**Exercise aim:** Which lines in the data below contain the word "ACTq"? Return each of them.

**Provided data:**
==================================================
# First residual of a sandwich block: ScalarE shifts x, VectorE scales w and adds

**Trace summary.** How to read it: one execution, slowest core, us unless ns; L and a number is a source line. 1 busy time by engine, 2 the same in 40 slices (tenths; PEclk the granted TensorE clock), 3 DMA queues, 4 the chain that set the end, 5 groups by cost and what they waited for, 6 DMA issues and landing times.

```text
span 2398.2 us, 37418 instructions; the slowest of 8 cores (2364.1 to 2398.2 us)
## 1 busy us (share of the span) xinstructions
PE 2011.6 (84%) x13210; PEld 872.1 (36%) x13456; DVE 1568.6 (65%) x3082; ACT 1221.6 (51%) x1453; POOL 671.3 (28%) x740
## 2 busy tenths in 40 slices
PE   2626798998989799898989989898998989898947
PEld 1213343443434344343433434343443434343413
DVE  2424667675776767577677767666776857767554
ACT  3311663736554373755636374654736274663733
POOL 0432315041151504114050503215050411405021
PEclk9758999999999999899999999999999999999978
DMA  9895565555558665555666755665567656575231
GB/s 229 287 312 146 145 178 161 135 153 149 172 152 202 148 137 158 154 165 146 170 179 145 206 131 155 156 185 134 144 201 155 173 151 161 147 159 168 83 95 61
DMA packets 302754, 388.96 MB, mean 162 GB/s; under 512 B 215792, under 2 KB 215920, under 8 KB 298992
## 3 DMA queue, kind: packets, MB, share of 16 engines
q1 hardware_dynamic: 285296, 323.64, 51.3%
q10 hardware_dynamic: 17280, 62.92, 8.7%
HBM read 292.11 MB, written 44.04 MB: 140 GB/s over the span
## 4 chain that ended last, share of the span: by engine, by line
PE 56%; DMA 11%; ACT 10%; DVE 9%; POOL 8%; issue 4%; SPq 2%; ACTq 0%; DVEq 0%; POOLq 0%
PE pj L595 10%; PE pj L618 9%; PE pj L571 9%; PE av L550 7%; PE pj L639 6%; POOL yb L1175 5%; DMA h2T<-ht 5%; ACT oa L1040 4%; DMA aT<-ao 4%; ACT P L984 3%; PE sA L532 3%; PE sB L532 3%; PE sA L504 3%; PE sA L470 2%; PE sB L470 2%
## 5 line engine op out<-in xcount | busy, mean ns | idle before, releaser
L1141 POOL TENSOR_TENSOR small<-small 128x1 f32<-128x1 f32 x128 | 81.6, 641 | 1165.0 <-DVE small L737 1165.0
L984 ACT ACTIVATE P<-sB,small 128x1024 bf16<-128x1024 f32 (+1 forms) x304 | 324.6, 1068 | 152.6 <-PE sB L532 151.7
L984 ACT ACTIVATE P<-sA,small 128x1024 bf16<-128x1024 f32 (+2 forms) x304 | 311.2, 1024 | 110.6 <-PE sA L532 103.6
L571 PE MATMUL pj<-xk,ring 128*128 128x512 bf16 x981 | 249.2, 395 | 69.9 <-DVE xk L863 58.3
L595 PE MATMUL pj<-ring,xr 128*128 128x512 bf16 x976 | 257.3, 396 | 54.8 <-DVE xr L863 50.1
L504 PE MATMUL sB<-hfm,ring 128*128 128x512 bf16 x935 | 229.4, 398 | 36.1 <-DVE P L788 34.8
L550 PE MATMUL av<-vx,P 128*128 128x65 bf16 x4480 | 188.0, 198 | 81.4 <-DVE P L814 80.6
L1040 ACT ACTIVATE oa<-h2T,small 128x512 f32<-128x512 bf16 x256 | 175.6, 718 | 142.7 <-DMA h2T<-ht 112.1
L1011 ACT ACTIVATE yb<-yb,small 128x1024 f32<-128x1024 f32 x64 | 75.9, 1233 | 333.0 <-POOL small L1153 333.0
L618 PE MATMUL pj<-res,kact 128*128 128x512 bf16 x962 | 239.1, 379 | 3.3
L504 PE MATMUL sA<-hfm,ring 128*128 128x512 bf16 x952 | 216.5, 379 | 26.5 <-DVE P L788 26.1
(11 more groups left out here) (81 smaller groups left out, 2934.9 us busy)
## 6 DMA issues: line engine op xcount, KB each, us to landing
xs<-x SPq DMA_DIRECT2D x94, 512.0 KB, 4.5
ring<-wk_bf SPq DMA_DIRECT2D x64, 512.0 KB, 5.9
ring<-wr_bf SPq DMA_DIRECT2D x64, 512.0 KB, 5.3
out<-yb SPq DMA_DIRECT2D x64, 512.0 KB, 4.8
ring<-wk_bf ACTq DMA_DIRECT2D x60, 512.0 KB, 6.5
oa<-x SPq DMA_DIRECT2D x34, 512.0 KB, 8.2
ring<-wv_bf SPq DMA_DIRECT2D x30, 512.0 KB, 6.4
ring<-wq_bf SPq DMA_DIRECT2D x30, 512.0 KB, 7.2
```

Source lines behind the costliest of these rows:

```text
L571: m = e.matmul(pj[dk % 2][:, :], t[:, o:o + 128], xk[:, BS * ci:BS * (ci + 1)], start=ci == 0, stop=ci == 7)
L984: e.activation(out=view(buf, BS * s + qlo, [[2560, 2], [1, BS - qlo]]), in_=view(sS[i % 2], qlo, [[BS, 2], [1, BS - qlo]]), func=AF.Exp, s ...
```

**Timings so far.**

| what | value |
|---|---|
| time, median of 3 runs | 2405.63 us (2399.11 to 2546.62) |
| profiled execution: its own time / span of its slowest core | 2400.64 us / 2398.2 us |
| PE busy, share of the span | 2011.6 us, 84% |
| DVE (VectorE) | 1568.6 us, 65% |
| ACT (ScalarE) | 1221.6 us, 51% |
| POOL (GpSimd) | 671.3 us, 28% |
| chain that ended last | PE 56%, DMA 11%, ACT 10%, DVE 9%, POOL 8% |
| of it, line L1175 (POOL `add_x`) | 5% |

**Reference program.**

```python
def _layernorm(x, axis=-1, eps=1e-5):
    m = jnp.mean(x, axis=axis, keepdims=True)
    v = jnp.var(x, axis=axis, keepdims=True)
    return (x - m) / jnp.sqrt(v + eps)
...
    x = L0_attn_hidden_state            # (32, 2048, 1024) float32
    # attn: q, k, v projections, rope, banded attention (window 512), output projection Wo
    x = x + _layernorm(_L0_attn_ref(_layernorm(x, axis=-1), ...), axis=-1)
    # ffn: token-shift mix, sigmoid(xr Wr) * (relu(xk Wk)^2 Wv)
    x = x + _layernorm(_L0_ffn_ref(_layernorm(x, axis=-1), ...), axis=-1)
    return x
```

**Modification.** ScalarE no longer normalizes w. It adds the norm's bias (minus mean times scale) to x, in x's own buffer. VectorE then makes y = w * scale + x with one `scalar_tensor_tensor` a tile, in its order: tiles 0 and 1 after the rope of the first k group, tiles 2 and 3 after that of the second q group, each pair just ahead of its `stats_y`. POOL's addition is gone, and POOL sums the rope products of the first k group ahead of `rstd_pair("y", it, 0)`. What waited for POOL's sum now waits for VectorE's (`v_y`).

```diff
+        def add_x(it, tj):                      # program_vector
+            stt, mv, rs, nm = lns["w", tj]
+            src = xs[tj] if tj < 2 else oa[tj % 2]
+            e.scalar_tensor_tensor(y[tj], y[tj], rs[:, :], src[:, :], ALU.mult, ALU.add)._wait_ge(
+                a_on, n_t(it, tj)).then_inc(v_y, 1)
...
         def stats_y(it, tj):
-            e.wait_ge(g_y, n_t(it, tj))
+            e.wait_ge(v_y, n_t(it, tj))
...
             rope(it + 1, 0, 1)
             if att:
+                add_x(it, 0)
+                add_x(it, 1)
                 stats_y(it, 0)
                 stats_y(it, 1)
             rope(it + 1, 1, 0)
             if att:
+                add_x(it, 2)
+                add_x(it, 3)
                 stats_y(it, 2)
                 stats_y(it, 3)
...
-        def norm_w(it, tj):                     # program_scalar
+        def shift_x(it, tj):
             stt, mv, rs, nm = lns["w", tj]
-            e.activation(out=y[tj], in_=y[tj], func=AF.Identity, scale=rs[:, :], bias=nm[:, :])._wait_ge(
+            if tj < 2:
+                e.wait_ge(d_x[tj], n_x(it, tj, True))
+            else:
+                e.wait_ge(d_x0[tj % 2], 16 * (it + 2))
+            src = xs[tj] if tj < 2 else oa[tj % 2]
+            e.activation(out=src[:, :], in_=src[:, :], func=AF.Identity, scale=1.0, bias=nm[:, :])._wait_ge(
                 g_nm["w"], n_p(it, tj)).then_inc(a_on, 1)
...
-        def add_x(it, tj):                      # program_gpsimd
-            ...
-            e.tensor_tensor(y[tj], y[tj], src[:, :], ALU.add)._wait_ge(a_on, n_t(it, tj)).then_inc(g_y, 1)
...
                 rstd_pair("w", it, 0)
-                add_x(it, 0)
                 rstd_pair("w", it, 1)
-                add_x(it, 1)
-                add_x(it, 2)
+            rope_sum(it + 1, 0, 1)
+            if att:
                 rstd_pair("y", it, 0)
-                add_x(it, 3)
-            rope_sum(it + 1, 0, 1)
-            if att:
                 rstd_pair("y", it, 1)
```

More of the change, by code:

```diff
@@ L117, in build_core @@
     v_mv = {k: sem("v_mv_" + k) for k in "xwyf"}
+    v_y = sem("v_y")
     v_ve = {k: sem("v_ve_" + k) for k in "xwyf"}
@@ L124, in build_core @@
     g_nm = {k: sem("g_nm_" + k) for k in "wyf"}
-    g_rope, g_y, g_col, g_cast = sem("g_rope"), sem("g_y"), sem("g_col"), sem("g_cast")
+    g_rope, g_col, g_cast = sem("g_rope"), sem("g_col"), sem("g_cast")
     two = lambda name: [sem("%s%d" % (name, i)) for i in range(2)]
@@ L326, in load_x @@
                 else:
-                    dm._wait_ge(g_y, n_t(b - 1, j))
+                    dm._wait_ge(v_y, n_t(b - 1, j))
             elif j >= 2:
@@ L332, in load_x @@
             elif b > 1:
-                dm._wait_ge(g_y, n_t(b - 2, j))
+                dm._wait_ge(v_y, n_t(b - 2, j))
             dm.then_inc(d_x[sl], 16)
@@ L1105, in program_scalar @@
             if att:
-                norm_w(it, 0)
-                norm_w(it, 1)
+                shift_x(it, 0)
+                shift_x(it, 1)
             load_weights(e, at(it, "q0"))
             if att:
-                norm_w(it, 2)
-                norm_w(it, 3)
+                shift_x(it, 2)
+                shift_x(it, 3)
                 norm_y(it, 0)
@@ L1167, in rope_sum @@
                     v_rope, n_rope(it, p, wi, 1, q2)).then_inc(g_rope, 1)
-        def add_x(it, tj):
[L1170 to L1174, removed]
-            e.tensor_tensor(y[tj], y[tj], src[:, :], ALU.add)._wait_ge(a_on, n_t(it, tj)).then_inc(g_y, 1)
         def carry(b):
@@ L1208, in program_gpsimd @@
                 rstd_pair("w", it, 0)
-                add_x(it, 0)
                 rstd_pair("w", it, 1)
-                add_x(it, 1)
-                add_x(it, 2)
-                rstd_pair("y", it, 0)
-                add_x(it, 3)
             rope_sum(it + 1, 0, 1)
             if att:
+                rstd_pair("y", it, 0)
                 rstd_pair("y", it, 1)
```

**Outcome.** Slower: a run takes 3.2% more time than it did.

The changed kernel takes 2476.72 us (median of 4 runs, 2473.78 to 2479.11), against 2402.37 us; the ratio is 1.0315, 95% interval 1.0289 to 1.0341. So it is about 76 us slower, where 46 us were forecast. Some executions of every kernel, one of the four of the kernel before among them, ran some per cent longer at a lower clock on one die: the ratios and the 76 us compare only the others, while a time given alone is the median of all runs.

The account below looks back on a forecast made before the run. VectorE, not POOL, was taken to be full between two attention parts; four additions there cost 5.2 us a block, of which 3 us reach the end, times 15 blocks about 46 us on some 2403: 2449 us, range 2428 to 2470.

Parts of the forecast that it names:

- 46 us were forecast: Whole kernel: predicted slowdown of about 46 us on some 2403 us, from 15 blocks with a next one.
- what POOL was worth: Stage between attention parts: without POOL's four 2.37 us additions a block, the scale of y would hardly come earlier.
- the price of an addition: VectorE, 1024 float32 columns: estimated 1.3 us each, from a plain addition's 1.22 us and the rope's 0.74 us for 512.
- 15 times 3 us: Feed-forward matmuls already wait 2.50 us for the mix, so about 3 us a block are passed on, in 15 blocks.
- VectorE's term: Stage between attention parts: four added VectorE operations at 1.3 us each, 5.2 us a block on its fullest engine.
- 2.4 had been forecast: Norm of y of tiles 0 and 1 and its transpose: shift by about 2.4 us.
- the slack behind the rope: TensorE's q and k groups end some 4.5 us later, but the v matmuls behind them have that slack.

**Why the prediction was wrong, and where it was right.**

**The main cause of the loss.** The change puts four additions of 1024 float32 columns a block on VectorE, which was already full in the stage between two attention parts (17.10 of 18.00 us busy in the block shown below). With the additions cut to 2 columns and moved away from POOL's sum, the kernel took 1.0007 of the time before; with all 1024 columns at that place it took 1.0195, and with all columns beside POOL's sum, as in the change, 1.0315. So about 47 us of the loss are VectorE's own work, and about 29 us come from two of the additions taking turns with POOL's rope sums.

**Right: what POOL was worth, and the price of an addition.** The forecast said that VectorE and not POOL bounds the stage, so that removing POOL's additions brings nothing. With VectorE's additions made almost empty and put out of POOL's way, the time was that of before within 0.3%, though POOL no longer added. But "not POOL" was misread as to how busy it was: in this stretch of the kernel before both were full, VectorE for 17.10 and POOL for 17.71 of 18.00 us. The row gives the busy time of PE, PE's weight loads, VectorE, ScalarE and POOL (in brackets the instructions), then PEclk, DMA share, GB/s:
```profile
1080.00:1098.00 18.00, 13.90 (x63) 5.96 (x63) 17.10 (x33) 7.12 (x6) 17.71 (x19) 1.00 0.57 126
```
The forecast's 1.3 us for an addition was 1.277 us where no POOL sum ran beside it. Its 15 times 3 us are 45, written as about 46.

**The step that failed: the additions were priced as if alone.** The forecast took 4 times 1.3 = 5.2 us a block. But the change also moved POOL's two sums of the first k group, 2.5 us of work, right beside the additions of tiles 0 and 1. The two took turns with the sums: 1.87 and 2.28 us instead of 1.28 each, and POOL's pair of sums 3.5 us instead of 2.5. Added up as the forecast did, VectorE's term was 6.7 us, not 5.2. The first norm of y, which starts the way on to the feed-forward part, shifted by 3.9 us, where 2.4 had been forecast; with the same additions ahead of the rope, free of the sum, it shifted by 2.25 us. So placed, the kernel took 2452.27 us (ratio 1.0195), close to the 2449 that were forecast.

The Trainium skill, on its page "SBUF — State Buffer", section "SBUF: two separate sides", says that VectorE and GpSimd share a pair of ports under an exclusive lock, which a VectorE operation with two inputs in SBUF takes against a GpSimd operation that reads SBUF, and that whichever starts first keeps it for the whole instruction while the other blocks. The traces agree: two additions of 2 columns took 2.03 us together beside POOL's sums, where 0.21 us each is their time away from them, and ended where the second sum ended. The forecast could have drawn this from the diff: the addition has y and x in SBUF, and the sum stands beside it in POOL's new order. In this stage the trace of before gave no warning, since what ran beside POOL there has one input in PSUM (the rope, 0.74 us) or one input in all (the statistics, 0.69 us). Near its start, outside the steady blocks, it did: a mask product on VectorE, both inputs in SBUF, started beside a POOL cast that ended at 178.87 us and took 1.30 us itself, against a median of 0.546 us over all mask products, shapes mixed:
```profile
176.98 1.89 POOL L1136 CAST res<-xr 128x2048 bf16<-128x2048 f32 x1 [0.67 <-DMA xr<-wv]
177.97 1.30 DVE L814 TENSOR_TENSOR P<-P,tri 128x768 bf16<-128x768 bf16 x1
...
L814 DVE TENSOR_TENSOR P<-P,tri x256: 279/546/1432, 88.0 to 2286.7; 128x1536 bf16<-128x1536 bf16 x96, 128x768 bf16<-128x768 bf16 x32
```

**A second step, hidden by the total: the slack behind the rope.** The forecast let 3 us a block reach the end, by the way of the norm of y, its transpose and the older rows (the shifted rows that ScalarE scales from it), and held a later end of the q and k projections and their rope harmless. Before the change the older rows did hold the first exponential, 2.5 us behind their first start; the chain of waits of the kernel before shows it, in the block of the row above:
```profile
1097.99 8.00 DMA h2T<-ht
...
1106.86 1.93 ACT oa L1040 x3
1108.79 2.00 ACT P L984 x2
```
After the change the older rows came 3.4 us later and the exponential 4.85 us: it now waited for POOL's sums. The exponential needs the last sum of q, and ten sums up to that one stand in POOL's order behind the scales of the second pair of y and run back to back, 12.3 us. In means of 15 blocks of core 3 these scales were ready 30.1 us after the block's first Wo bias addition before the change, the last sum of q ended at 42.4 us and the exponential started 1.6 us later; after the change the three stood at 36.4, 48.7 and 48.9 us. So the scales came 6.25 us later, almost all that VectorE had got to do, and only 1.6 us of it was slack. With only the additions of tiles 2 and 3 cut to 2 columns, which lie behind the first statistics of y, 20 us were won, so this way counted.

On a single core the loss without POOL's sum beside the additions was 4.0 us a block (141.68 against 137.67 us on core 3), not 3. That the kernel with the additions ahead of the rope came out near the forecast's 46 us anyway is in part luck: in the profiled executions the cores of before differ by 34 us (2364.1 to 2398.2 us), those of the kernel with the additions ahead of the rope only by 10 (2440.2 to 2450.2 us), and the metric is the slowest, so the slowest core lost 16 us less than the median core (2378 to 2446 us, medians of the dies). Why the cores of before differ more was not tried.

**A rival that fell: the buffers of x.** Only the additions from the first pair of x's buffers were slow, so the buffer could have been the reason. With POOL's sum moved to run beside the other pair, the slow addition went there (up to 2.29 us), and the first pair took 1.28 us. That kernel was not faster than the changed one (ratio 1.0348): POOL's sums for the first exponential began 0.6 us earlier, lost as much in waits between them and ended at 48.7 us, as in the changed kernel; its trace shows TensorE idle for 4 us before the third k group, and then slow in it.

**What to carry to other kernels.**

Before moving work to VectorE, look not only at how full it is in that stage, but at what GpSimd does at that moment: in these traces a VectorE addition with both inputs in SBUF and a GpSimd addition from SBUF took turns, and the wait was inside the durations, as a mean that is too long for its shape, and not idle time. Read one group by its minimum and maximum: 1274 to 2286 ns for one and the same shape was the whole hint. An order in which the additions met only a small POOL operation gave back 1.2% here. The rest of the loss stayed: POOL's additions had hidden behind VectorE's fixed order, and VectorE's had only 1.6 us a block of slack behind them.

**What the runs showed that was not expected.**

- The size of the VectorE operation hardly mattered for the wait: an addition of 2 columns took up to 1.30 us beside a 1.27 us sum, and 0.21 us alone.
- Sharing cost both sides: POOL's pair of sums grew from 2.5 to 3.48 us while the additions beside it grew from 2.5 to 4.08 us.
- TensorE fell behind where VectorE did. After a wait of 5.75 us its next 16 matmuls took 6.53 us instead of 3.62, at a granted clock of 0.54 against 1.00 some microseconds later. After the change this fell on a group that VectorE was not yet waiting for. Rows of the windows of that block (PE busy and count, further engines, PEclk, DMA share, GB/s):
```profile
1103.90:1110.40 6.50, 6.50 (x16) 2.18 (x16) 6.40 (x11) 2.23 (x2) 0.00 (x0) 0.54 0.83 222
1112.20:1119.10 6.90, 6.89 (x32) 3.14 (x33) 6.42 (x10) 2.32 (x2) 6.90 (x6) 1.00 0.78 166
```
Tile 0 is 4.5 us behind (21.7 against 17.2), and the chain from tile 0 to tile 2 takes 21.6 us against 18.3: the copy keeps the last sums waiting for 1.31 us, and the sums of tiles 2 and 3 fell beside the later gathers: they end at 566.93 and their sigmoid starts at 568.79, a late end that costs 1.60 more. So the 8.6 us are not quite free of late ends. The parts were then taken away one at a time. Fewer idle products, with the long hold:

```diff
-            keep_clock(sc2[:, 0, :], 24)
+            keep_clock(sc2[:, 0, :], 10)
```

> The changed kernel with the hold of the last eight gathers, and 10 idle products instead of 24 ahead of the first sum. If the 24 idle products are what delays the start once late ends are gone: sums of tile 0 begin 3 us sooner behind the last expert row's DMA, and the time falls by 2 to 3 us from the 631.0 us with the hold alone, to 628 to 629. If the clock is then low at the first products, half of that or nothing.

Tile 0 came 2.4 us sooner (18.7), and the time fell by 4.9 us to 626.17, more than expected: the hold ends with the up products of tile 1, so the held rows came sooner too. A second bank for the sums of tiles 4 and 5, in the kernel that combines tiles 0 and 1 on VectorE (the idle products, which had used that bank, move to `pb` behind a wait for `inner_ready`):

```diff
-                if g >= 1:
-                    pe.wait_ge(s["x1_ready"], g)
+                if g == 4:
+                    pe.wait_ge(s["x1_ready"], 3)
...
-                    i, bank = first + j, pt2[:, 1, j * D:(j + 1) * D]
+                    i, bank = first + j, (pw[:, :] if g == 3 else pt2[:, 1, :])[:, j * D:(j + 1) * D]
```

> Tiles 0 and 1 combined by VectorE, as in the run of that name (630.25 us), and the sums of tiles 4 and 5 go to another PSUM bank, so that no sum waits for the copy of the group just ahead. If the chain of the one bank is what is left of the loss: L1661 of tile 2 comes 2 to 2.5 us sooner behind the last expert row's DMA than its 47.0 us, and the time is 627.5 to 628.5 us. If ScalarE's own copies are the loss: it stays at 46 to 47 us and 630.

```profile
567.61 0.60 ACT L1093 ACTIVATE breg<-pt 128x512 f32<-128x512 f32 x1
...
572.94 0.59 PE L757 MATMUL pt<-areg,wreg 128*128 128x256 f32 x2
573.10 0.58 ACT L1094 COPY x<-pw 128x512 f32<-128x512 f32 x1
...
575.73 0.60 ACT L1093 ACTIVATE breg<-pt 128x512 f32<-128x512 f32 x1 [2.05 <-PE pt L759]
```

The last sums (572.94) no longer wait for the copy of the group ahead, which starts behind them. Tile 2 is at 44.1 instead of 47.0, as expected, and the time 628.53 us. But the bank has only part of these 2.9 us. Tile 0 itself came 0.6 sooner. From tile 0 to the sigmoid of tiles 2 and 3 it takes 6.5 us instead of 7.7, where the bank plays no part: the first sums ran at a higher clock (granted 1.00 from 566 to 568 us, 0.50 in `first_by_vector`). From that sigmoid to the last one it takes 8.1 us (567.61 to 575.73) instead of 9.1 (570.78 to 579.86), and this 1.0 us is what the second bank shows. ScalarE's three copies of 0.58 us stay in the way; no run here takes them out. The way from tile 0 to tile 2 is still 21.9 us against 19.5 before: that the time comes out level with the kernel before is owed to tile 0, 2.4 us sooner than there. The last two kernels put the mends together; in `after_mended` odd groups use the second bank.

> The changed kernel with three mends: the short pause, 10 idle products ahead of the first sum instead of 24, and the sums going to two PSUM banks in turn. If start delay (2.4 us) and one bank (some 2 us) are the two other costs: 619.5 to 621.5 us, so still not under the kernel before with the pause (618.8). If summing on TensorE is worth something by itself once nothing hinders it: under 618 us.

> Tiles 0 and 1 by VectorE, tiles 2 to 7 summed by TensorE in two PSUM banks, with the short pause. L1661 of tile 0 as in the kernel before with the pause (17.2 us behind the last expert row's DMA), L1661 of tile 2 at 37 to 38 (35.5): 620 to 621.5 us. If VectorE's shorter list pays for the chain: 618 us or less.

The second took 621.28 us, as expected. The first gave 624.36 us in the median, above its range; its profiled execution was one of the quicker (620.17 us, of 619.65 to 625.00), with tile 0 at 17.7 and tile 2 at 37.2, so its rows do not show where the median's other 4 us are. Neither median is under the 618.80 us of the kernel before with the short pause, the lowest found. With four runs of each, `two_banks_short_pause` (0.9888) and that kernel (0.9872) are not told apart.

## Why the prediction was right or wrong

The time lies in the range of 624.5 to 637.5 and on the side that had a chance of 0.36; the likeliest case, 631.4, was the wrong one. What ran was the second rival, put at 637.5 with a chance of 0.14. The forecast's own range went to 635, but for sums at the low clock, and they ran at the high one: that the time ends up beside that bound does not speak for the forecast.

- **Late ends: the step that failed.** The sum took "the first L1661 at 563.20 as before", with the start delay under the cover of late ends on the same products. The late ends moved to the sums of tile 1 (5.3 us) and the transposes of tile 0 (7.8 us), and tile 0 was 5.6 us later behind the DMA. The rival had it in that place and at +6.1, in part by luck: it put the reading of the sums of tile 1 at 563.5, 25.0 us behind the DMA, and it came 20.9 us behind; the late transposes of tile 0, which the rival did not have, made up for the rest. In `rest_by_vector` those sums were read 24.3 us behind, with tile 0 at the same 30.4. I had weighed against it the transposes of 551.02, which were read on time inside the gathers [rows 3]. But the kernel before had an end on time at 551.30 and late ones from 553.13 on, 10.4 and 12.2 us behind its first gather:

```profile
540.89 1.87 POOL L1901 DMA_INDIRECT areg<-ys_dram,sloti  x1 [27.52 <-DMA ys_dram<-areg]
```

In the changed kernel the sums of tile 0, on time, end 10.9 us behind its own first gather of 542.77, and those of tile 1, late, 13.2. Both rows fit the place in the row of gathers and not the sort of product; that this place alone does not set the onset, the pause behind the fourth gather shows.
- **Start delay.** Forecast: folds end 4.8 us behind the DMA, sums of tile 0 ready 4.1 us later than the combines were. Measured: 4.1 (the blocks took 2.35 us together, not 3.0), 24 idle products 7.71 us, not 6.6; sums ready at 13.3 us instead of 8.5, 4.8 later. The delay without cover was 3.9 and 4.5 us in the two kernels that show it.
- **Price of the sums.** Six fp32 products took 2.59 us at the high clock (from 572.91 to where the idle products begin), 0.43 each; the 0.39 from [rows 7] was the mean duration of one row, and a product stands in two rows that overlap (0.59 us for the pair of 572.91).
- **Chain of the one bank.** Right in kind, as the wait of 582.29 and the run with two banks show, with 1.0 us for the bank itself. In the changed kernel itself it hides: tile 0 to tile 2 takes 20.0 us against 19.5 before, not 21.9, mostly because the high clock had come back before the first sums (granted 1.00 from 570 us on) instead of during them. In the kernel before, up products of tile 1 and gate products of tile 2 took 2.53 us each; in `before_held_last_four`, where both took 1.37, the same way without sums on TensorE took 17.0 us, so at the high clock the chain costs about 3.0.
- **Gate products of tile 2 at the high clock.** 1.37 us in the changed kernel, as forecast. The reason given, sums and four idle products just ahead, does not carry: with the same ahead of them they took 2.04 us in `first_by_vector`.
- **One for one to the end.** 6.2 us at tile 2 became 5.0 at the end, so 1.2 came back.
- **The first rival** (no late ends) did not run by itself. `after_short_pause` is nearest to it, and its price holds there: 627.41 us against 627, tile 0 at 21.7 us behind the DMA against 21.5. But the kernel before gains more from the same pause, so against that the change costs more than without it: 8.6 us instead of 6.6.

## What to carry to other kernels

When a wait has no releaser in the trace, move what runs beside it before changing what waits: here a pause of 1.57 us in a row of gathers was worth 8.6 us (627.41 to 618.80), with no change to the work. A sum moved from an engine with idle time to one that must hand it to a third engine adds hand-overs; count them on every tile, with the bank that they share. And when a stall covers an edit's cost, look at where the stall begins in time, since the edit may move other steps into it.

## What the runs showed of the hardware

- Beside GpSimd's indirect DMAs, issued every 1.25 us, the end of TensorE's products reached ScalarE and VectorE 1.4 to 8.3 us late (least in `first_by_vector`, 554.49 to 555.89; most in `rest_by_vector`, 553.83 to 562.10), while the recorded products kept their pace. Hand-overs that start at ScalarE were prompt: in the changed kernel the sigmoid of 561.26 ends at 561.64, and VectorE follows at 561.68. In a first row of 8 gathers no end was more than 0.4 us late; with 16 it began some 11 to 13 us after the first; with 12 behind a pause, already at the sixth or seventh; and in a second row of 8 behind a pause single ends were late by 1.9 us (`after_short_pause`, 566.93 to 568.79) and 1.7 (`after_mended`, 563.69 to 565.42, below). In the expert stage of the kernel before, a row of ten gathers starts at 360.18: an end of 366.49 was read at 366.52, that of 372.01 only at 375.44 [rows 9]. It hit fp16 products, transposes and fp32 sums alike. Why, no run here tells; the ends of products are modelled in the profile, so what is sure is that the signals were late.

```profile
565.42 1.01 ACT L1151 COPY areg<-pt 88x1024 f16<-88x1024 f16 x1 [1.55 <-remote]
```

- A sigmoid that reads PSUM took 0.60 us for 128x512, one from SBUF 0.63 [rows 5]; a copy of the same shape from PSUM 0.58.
==================================================
**Solved problem:**
PE 56%; DMA 11%; ACT 10%; DVE 9%; POOL 8%; issue 4%; SPq 2%; ACTq 0%; DVEq 0%; POOLq 0%
ring<-wk_bf ACTq DMA_DIRECT2D x60, 512.0 KB, 6.5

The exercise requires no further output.